Die Altbauten der zweiten Gruppe, den gemeinnützigen Bauträgern, sind dicht belegt; hier stehen den Bewohnerinnen und Bewohnern pro Person nur 33,8 Quadratmeter Gesamtwohnfläche zur Verfügung. Bis 2007 erhöhte sich hier der Flächenkonsum. Seit 2008 ist die Ausdünnung allerdings zum Stillstand gekommen; der Flächenkonsum bleibt seither konstant.

Die dritte Gruppe der privaten Mietwohnungen ist dem angespannten Wohnungsmarkt am meisten ausgesetzt. Dementsprechend war die Ausdünnung hier schon seit 2000 nur schwach ausgeprägt, und seit 2008 ist eine deutliche Verdichtung festzustellen. Die zur Verfügung stehende Gesamtwohnfläche pro Person nahm um einen Quadratmeter ab. Mit 40,5 Quadratmetern ist sie aber immer noch klar höher als bei den gemeinnützigen Bauträgern.

Grafik 3: Veränderung der Gesamtwohnfläche pro Person nach Gebäude-Eigentumsgruppen

Verdichtung nach Umzügen

Seit kurzem erlaubt die verbesserte Datengrundlage eine genaue Beobachtung des Wohnflächenkonsums.
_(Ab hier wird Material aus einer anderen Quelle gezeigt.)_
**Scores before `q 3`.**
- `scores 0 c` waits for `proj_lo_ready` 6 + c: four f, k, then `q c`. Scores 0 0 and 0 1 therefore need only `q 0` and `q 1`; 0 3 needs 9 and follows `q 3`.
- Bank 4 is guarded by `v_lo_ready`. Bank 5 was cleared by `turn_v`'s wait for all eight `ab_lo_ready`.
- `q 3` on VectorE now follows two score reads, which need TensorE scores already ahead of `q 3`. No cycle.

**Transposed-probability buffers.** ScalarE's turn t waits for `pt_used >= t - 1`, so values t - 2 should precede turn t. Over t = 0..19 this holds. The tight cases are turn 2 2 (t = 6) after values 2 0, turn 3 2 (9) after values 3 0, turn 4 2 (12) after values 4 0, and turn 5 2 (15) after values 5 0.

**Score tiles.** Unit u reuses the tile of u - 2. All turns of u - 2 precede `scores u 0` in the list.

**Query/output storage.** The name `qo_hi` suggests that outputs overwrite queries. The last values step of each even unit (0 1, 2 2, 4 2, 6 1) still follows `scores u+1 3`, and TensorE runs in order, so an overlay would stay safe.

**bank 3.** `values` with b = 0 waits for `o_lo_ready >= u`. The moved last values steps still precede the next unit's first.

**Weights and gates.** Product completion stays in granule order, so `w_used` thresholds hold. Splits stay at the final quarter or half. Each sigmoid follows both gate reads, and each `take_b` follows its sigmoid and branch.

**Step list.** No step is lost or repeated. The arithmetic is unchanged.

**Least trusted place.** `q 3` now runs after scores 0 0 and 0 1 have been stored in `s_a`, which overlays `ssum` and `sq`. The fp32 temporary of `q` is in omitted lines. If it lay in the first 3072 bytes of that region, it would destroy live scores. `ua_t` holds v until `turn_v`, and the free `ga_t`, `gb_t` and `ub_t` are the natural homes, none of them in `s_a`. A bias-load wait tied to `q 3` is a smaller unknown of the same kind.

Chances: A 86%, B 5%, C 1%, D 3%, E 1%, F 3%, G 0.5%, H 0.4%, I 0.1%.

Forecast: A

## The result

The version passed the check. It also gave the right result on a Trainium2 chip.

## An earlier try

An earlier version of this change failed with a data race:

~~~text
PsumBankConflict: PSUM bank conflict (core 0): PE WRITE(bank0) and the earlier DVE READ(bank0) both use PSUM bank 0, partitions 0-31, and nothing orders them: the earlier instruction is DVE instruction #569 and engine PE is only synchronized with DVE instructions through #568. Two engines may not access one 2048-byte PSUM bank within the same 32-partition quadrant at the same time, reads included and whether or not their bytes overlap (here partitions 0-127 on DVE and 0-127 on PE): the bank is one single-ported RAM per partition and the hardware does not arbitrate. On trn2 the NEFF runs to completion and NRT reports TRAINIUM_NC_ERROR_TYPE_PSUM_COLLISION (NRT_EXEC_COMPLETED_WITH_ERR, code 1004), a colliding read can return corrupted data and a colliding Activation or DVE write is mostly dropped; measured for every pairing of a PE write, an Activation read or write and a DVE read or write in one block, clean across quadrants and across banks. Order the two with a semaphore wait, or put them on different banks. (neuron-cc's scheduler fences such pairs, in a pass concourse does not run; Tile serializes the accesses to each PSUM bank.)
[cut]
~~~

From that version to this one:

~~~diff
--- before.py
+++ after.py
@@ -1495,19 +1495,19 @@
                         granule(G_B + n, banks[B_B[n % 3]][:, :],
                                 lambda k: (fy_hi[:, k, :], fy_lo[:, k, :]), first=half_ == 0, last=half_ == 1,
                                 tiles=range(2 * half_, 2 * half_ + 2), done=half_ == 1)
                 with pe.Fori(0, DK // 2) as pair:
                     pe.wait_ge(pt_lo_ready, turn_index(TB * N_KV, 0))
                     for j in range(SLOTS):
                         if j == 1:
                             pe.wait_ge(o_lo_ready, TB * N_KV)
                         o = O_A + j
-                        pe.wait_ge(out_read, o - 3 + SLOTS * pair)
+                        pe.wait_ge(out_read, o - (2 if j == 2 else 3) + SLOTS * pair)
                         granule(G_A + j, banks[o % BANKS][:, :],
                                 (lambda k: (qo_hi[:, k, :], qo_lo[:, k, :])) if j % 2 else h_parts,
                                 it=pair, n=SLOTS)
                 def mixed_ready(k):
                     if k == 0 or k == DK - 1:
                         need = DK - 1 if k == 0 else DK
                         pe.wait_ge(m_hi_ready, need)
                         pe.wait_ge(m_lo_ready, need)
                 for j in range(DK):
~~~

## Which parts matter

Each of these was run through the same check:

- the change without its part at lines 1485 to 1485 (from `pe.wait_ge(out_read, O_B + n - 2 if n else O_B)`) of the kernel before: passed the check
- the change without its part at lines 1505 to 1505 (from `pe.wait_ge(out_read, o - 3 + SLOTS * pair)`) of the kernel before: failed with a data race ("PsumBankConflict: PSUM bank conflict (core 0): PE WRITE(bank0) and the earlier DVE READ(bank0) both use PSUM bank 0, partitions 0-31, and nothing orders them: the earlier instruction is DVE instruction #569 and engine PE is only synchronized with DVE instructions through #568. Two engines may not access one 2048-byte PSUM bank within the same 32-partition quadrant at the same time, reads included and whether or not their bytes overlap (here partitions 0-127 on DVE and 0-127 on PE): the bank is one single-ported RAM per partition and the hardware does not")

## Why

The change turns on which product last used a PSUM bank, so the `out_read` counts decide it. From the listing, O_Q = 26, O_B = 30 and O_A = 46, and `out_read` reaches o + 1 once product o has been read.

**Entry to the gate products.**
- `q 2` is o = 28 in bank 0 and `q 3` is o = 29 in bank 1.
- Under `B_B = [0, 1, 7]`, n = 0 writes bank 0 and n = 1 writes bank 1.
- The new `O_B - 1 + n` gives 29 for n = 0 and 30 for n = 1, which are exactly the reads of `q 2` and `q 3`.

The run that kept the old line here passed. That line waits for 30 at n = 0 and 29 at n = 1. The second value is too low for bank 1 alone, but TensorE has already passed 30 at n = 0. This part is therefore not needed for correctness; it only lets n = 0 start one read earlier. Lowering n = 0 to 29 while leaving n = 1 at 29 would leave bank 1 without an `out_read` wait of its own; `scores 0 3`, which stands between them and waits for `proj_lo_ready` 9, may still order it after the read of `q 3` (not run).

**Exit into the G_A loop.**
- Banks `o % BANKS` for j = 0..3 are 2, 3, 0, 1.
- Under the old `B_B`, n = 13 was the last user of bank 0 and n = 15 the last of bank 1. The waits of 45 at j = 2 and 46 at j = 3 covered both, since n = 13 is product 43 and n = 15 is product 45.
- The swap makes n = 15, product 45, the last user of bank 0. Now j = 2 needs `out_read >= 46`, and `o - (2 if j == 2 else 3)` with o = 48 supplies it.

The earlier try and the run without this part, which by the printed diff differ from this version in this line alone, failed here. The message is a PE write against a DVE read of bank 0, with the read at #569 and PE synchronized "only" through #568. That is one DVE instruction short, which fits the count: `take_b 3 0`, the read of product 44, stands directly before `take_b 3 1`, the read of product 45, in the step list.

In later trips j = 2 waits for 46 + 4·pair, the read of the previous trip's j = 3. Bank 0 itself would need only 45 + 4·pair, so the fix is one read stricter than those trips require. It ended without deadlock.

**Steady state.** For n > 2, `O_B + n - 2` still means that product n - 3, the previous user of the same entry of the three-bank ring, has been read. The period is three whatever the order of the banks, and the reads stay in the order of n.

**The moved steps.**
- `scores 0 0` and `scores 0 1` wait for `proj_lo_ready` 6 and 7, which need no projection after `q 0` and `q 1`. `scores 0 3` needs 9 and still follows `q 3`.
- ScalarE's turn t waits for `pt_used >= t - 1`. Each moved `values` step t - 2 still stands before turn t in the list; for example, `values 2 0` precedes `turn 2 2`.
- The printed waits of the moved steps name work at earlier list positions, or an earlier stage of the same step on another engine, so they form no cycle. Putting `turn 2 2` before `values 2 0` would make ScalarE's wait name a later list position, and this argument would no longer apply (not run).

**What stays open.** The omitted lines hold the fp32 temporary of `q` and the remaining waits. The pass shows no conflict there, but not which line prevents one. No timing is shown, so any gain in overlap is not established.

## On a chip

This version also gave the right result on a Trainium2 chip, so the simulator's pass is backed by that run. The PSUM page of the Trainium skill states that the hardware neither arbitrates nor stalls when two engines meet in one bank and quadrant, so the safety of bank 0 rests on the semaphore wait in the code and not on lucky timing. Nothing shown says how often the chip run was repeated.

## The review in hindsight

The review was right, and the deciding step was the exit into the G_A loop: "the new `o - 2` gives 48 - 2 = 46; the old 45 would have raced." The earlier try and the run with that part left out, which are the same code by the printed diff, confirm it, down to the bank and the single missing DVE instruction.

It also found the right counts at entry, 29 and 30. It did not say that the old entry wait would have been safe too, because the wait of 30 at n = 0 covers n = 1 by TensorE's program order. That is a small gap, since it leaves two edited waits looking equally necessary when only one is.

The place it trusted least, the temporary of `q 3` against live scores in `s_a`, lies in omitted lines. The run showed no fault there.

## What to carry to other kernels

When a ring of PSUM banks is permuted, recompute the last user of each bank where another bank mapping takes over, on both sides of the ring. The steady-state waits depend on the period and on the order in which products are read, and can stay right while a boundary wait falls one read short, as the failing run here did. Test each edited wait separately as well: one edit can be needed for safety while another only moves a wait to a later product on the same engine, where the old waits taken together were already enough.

Gemäss den konsolidierten Daten ist die durchschnittliche Wohnfläche pro Person über die ganze Stadt und inklusive Neubauten im Verlauf des Jahres 2014 von 39,2 auf 39,0 Quadratmeter zurückgegangen.

Ab 2014 kann auch die Auswirkung von Umzügen näher untersucht werden (Grafik 4). Im baulich unveränderten Bestand wurde 2014 insgesamt eine Bewohnerzunahme von 1000 Personen festgestellt. Es gibt dabei jedoch einen deutlichen Unterschied zwischen den 138 000 Wohnungen, in denen nach einem Jahr noch derselbe Haushalt wohnte, und den 19 000 Wohnungen, die von einem anderen Haushalt neu bezogen wurden. Im Gros der Wohnungen ohne Umzug nahm die Bewohnerzahl 2014 um 1300 Personen ab, was einer Ausdünnung von 0,5 Prozent entspricht und eine Folge des erwähnten selektiven Umzugsverhaltens ist. In den relativ wenigen neubezogenen Wohnungen wuchs die Bewohnerzahl hingegen um 2300 Personen, was pro Umzug einer durchschnittlichen Verdichtung von 8,3 Prozent entspricht.

Die Einwohnerzahl der Stadt stieg 2014 um mehr als 6000 Personen. Ausser den 1000 Personen, die im Altbestand Platz fanden, bewohnten 4500 Personen Neubauten und weitere 1700 Personen Wohnungen in umgebauten Gebäuden (inkl. Umnutzungen, Anbauten und Aufstockungen). Damit wurden die Abbrüche kompensiert, aufgrund derer 1600 Personen ihre Wohnung verlassen mussten. 

Grafik 4: Veränderung der Bewohnerzahl 2014 nach Gebäudetyp

Dank der sozialen Verdichtung bei Umzügen innerhalb des Wohnungsbestandes wächst die Bevölkerungszahl der Stadt Zürich gegenwärtig stärker, als aufgrund der Wohnbautätigkeit zu erwarten wäre. Die mittlere Wohnfläche pro Kopf ist insgesamt leicht rückläufig. Noch vor zehn Jahren war der Wohnflächenkonsum angestiegen – nicht zuletzt, weil die Bevölkerung im Altwohnungsbestand kontinuierlich ausdünnte.